Ya sudah, terus saja begitu sampai jelek, dan simak saja terus kikikan Marx yang menjuluki kita manusia-manusia bebal yang aslinya tak pernah membela keadilan apa pun, melainkan semata kepentingan. Soal busa-busa dalih, mulut siapakah kini yang gagap membela kepentingannya sembari menghujat kepentingan orang lain, tho? Kitab Al-Google selalu siap membantu anda agar kelihatan lebih cerdas dari telonya. Kutip saja narasi pemberontakan Albert Camus tentang “ekspresi manusia atas belenggu sejarahnya” atau fatwa Fritjof Capra tentang “organisme proses”. Selesai!

Tetapi, jika kita masih menggunakan nurani, bukan sekadar memiliki nurani, kendala apakah gerangan yang menghalangi kita untuk insaf berjamaah bahwa aslinya kita semua hanya sedang membela kepentingan, bukan keadilan? Jika keinsafan atas hal sesederhana ini tak juga terbit di hati, bagaimana bila hatinya dijual saja? Toh hidup tanpa hati juga bagian dari Hak Asasi Manusia; demokrasi siap sedia melindunginya, sembari meremukkan tradisi wiwitan dan tedak sinten yang sungguh kaya simbol kearifan hidup luar biasa.

Terus-menerus mengulur berahi debat, Anda yang membela kaum buruh akan semudah mengupas pisang untuk menista kaum pengusaha. Dengan seburuk-buruknya jejulukan. Tepat di sebelahnya, para pembela pengusaha akan semudah mengupas kacang untuk meneteli kedengkian Anda. Juga dengan sejelek-jeleknya jejulukan. Semua kubu persis odong-odong.

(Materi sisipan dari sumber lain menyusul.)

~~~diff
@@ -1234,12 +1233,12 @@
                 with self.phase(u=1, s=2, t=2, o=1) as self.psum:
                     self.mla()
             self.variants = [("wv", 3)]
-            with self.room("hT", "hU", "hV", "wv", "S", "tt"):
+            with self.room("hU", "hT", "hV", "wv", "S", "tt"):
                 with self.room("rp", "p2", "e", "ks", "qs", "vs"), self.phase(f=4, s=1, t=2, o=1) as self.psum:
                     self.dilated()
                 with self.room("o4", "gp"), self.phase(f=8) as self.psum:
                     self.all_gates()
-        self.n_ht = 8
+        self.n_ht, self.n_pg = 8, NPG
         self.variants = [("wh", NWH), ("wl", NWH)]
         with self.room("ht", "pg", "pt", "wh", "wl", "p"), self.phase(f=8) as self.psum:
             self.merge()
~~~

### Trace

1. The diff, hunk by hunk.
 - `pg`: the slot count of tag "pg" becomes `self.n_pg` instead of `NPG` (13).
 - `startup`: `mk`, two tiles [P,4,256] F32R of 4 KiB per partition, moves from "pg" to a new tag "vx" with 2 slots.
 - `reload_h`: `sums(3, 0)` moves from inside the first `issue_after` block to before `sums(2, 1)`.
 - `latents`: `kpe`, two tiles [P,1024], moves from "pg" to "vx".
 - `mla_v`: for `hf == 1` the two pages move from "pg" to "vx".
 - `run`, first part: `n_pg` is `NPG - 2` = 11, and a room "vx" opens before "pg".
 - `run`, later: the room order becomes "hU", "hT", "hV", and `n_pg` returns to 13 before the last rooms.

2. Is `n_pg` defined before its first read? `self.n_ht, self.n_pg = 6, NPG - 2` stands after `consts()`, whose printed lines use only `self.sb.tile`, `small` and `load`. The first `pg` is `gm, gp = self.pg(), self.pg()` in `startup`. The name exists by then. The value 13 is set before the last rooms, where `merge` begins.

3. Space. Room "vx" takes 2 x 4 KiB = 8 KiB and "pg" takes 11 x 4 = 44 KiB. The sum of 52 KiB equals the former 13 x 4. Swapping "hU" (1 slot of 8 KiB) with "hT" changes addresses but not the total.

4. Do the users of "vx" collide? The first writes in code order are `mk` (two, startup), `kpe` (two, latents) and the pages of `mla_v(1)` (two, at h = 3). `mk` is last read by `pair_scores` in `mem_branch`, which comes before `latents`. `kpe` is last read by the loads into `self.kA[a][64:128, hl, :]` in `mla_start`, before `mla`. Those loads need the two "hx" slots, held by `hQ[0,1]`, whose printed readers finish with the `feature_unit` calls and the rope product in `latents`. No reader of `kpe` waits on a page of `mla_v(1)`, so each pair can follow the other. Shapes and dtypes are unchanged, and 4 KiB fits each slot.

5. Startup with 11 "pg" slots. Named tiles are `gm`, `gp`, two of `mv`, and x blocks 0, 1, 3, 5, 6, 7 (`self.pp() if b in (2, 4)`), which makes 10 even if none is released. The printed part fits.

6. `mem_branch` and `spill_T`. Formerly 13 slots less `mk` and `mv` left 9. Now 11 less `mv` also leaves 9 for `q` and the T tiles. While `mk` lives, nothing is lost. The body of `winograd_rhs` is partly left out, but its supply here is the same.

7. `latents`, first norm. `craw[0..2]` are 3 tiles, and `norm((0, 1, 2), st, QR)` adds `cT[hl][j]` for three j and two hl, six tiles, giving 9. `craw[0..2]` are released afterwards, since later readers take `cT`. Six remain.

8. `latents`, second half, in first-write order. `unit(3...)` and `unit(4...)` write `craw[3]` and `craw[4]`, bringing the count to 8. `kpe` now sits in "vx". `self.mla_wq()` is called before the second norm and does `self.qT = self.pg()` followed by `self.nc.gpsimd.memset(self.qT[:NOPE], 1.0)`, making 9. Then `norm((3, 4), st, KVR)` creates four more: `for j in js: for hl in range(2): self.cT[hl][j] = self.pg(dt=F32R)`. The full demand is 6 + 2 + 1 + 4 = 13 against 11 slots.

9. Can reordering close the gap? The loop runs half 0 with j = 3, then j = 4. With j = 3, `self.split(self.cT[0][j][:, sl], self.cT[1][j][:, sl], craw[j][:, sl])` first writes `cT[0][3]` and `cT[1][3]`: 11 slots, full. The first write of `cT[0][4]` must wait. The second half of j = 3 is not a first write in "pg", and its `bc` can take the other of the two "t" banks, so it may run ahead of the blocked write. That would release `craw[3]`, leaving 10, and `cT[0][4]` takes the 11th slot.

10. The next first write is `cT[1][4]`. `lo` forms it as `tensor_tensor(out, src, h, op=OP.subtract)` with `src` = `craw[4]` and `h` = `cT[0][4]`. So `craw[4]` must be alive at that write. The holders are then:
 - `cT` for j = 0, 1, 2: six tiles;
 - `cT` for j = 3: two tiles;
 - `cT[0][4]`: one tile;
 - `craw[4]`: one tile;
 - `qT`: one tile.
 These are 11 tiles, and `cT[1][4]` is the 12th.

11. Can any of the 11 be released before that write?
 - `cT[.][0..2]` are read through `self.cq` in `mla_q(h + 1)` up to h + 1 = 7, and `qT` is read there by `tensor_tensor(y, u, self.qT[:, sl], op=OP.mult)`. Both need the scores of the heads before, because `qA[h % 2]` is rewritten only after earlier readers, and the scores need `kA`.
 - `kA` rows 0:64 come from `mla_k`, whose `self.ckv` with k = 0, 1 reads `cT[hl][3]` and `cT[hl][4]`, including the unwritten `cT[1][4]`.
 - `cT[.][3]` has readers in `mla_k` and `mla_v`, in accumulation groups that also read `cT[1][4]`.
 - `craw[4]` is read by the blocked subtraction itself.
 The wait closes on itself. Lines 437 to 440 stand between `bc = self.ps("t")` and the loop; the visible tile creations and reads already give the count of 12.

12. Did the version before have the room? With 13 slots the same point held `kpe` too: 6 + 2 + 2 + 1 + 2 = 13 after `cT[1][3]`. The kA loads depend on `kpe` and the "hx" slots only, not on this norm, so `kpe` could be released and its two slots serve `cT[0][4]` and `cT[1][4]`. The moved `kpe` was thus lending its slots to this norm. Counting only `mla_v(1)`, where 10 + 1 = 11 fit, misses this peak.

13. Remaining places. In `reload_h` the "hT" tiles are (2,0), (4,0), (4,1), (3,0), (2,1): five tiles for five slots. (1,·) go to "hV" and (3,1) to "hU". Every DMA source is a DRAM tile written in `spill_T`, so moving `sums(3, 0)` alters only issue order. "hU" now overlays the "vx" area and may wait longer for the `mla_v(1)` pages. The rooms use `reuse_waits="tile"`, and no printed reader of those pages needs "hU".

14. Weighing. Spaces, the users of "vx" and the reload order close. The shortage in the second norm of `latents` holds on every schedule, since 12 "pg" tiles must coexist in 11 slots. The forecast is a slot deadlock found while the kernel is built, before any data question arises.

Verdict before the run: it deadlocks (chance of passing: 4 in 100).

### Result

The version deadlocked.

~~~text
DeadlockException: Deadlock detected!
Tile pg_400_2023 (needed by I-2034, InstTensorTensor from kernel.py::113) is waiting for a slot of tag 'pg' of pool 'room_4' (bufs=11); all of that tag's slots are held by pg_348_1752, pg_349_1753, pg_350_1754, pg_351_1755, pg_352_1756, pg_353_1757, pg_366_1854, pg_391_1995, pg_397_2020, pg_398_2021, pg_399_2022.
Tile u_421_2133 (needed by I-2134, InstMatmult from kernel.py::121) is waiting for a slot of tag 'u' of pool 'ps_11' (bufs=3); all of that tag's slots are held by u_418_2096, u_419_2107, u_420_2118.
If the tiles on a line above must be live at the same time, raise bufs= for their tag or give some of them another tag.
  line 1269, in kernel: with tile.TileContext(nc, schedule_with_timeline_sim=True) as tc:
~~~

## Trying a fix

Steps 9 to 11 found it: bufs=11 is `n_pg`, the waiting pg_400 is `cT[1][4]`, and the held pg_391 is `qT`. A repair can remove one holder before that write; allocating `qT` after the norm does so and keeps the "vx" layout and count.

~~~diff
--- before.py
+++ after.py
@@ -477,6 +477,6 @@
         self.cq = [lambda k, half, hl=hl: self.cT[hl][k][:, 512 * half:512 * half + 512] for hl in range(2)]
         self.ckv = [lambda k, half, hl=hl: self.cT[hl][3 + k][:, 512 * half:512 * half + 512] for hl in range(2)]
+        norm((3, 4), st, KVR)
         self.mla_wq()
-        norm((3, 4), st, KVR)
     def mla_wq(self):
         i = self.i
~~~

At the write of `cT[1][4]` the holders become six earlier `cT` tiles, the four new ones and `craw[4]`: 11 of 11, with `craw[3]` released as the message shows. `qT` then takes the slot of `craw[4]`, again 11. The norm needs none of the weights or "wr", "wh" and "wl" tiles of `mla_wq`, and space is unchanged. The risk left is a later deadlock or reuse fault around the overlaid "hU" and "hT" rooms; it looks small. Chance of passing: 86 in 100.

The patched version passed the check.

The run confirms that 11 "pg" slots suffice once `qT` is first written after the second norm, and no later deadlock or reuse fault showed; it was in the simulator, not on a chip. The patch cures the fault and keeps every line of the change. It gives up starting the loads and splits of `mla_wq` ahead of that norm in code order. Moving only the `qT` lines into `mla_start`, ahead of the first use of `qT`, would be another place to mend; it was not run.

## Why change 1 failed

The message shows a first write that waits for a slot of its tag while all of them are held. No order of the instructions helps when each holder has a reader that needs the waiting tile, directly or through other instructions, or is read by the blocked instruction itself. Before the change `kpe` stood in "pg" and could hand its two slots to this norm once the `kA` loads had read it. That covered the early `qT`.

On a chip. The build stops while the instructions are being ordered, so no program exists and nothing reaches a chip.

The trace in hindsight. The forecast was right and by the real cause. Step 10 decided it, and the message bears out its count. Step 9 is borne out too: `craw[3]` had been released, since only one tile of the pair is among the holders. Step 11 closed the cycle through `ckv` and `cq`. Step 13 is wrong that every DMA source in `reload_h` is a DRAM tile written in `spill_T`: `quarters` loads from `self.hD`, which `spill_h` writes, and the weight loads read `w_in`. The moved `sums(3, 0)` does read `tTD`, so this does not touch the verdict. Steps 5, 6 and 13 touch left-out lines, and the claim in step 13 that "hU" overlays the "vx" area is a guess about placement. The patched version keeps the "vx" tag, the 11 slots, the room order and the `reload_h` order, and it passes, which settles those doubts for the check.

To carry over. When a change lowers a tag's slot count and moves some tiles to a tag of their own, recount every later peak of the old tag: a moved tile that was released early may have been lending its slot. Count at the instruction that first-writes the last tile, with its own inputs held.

Sungguh memprihatinkan pertikaian aneh ini. Gimana ndak aneh wong perkelahian ini dilakukan oleh kita yang aslinya saling membutuhkan, tho. Sampai kiamat tetap saja buruh butuh perusahaan dan perusahaan butuh buruh. Kita mafhum ini, tapi kok berantem terus, sih?

Ini setamsil benar sama suami istri yang batal ML gara-gara meributkan wacana feminisme dan keimaman di atas ranjang dalam keadaan telah telanjang. Padahal aslinya yang batang butuh lubang dan yang lubang butuh batang; yang feminis butuh imam dan yang imam butuh feminis. Tanya saja sama Betty Freidan atau Julia Kristeva kalau ndak percaya. Lebih aneh lagi bila lantas saling menalak di atas ranjang, masih dalam keadaan telanjang, padahal seminggu kemudian saling merindukan makan dan telanjang bersama.

Kok kayak Agus Mulyadi saja yang enteng berkata, “Kamu bahagia duluan saja, Mbak, saya gampang…”, padahal tiga hari kemudian nangis di pelukan Pak Trimo.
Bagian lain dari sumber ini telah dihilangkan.